Ceux qui s’intéressent au cinéma sud-coréen connaissent évidemment le nom de Im Kwon-taek. Celui qu'on appelait familièrement par son prénom Kwon-taek dans les premiers festivals occidentaux auquel il a participé. Le vétéran de 79 ans, après quelques années difficiles de silence, vient de réussir à sortir un nouveau film intitulé « Revivre ». C'est pour nous l'occasion de revenir sur une œuvre de toute une vie qui a eu un rôle non négligeable pour le cinéma du pays du matin Clair.
*Des débuts dans le cinéma des « quotaquickies »

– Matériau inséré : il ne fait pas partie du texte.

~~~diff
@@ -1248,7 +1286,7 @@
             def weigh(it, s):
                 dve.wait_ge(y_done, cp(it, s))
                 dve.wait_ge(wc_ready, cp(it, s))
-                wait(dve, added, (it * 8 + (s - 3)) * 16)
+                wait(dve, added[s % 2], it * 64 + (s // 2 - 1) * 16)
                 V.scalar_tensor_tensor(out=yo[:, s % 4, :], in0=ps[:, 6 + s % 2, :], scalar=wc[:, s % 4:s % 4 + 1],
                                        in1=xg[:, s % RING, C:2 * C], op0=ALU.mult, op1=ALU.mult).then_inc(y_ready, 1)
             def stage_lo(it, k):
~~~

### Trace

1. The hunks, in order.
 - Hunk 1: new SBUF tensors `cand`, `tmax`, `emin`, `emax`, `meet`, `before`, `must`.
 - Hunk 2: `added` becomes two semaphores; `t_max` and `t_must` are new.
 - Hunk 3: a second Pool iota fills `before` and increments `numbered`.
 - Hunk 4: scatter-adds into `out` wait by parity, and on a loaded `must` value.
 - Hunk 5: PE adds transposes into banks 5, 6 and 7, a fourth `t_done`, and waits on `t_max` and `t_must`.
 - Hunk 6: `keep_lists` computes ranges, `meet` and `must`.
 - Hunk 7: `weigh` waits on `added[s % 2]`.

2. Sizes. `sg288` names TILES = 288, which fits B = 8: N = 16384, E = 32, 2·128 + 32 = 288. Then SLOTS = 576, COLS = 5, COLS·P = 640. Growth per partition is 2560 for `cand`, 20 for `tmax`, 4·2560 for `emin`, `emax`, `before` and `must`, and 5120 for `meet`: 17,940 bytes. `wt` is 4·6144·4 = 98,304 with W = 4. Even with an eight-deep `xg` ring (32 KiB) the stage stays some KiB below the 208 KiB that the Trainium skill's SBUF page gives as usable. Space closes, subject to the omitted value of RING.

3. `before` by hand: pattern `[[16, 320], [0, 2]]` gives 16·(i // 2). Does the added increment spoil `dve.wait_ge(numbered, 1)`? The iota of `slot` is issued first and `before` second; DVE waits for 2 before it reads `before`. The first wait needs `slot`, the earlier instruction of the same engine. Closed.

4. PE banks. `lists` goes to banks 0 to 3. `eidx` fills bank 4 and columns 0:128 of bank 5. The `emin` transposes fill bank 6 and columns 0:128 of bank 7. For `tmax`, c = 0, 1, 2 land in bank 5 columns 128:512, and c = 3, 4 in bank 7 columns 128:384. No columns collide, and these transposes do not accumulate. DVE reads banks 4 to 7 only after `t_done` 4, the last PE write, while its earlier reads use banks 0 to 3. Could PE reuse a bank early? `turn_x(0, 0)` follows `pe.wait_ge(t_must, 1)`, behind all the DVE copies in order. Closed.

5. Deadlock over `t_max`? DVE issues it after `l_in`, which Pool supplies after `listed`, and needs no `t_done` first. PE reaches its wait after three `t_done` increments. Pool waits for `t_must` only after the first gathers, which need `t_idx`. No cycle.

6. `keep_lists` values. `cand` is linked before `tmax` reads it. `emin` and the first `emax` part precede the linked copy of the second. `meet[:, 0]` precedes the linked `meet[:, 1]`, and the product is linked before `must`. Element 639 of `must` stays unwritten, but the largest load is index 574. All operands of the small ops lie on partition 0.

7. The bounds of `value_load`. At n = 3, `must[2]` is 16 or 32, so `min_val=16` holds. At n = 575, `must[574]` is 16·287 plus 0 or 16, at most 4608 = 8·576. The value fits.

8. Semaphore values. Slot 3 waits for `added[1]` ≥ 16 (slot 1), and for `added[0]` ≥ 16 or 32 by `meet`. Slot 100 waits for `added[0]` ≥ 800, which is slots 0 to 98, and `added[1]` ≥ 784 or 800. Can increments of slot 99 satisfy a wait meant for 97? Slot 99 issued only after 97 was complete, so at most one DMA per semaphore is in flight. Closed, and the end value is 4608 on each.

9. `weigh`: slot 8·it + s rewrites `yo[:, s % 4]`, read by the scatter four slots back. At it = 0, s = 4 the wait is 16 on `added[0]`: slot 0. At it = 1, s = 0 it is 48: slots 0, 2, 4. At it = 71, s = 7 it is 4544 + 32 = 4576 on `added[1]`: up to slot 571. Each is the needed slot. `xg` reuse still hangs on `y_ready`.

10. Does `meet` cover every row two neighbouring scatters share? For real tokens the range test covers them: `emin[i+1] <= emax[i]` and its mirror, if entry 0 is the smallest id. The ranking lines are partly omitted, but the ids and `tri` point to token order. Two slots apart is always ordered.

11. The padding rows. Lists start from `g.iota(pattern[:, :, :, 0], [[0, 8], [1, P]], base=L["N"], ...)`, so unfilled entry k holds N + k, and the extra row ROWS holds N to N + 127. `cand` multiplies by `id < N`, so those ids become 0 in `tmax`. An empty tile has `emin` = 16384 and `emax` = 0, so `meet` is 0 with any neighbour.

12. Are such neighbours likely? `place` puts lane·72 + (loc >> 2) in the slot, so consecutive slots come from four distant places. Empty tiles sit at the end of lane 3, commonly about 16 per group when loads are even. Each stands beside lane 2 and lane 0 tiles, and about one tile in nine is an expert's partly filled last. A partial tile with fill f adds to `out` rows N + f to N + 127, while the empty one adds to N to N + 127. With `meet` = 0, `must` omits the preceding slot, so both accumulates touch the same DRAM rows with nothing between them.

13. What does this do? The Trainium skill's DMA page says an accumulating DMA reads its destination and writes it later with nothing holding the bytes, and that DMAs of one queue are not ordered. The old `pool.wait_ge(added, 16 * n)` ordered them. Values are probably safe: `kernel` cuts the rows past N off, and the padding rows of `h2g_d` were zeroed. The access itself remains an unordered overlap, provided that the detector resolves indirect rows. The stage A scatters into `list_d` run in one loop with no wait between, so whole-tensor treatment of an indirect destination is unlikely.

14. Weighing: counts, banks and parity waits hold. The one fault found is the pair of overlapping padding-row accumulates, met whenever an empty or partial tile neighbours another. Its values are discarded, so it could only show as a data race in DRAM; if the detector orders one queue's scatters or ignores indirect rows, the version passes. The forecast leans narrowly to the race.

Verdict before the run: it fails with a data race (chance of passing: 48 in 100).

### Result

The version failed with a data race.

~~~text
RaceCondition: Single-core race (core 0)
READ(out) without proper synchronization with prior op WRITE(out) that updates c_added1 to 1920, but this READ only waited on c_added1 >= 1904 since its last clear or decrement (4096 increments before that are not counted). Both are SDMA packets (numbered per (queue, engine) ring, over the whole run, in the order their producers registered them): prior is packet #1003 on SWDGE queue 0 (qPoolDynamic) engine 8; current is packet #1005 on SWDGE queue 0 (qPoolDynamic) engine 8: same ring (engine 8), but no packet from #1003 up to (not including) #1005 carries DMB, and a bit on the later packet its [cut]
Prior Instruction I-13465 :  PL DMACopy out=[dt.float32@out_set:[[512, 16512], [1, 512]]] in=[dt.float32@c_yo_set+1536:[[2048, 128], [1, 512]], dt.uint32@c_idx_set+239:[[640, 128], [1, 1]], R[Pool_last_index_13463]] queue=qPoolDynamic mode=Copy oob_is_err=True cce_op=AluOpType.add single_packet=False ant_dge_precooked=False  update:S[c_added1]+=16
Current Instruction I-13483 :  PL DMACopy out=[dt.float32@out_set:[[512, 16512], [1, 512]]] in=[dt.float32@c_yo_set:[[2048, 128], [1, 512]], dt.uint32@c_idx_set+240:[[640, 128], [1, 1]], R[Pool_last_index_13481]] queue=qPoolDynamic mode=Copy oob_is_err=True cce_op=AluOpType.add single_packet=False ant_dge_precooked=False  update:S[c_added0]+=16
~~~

Im Kwon-taek, provincial monté à Séoul, a été l'assistant de Chung Chang-hwa, un réalisateur prolifique de films de genre. Il débute ensuite sa carrière de réalisateur : l'une des plus prolifiques du cinéma sud-coréen avec parfois cinq films par an ! C’est dans les années 60, dans le cadre des « quotaquickies » instaurés après l’arrivée au pouvoir du général Park Chung-hee. Il s'agit de fabriquer rapidement le plus de films sud-coréens possibles pour pouvoir importer quelques blockbusters hollywoodiens, limités par des quotas, qui rapportent gros. Il faut dire, qu'à cette époque ingrate, le public sud-coréen boude son cinéma national. Mélodrames à la trame usée jusqu'à la corde, films de guerre anti-communistes, films érotiques, rien ne manque à la panoplie du jeune réalisateur Im Kwon-taek durant cette période. Il n'en restera presque rien dans l'histoire, et Im n'a pas alors l'aura d'un cinéaste de premier plan, d'autres comme Shin Sang-ok ou Yu Hyun-mok, ses aînés, sont largement plus créatifs.
*La découverte
En 1981, le film « Mandala », nous fait découvrir un nouveau Im Kwon-taek. Probablement lassé des films en série, il tente de traduire son goût à la fois pour les femmes et pour le bouddhisme au cinéma. Alors que la première Nouvelle Vague se profile à l'horizon, la fin des années 1980 livrent les films de Im qui auront un succès local important et partiront dans les festivals internationaux : « Ticket » sur les prostituées, « La Mère Porteuse » avec la star Kang Soo-yeon sur les pratiques familiales de l'aristocratie, « Adada » et « Aje Aje Bara Aje » encore sur le bouddhisme.
*La renommée
A partir des années 1990, Im devient le représentant officiel du 7e art sud-coréen dans le monde. En même temps, il donne le coup d'envoi de la vague néo-nationaliste avec «Le Fils du général », et néo-traditionnaliste avec « Seopyeonje » et « Les Monts Taebaek ». Les festivals occidentaux en redemandent, et il travaille plus ou moins avec eux pour « Chunhyang » et « Ivre de femmes et de peinture », ses deux films internationaux.
* Le reflux des années 2000
Contesté localement en tant que représentant du cinéma national et boudé par les festivals internationaux qui jugent ses films vieillots, Im Kwon-taek passe dix mauvaises années avec quelques films passés inaperçus et ignorés par tous. Mais le vétéran s'entête et, presque comme un jeune cinéaste indépendant, il se lie avec un petit distributeur pour préparer « Revivre », une adaptation d'une nouvelle de Kim Hoon, lauréat du prix littéraire « Yi Sang » en 2004. Il retrouve son acteur fétiche Ahn Sung-ki et lui donne le rôle d'un quinquagénaire, socialement bien installé, qui est atteint par le démon de midi, et se déchire entre sa femme malade d'un cancer et une jeune employée séduisante.
* Testament
Sans pouvoir espérer une sortie digne de ce nom en Corée du Sud, le public de « Revivre » est avant tout celui des festivals internationaux. Venise et Berlin en particulier, les premiers à avoir promu les films de Im Kwon-taek. Sans surprise, ni dans le style ni dans le récit (toujours semblable au discours discontinue d'un noctambule imbibé de soju), le film peut pourtant être vu comme le testament du cinéaste : la passion pour les femmes, l'adultère, la prostitution, le mariage ou la liaison dangereuse, aura été le leitmotiv de sa carrière. Il faudrait donc « revivre » pour en avoir d'autres. A cela s'ajoute le rêve d'un pouvoir qui toujours vacille et surtout celui d'un corps qui dépéri sans cesse. Ce qui restera de ce film seront les scènes morbides de funérailles et de toilettes des cadavres. Un nihilisme que le cinéma de Im Kwon-taek a toujours eu de manière latente mais que cette oeuvre-testament confirme.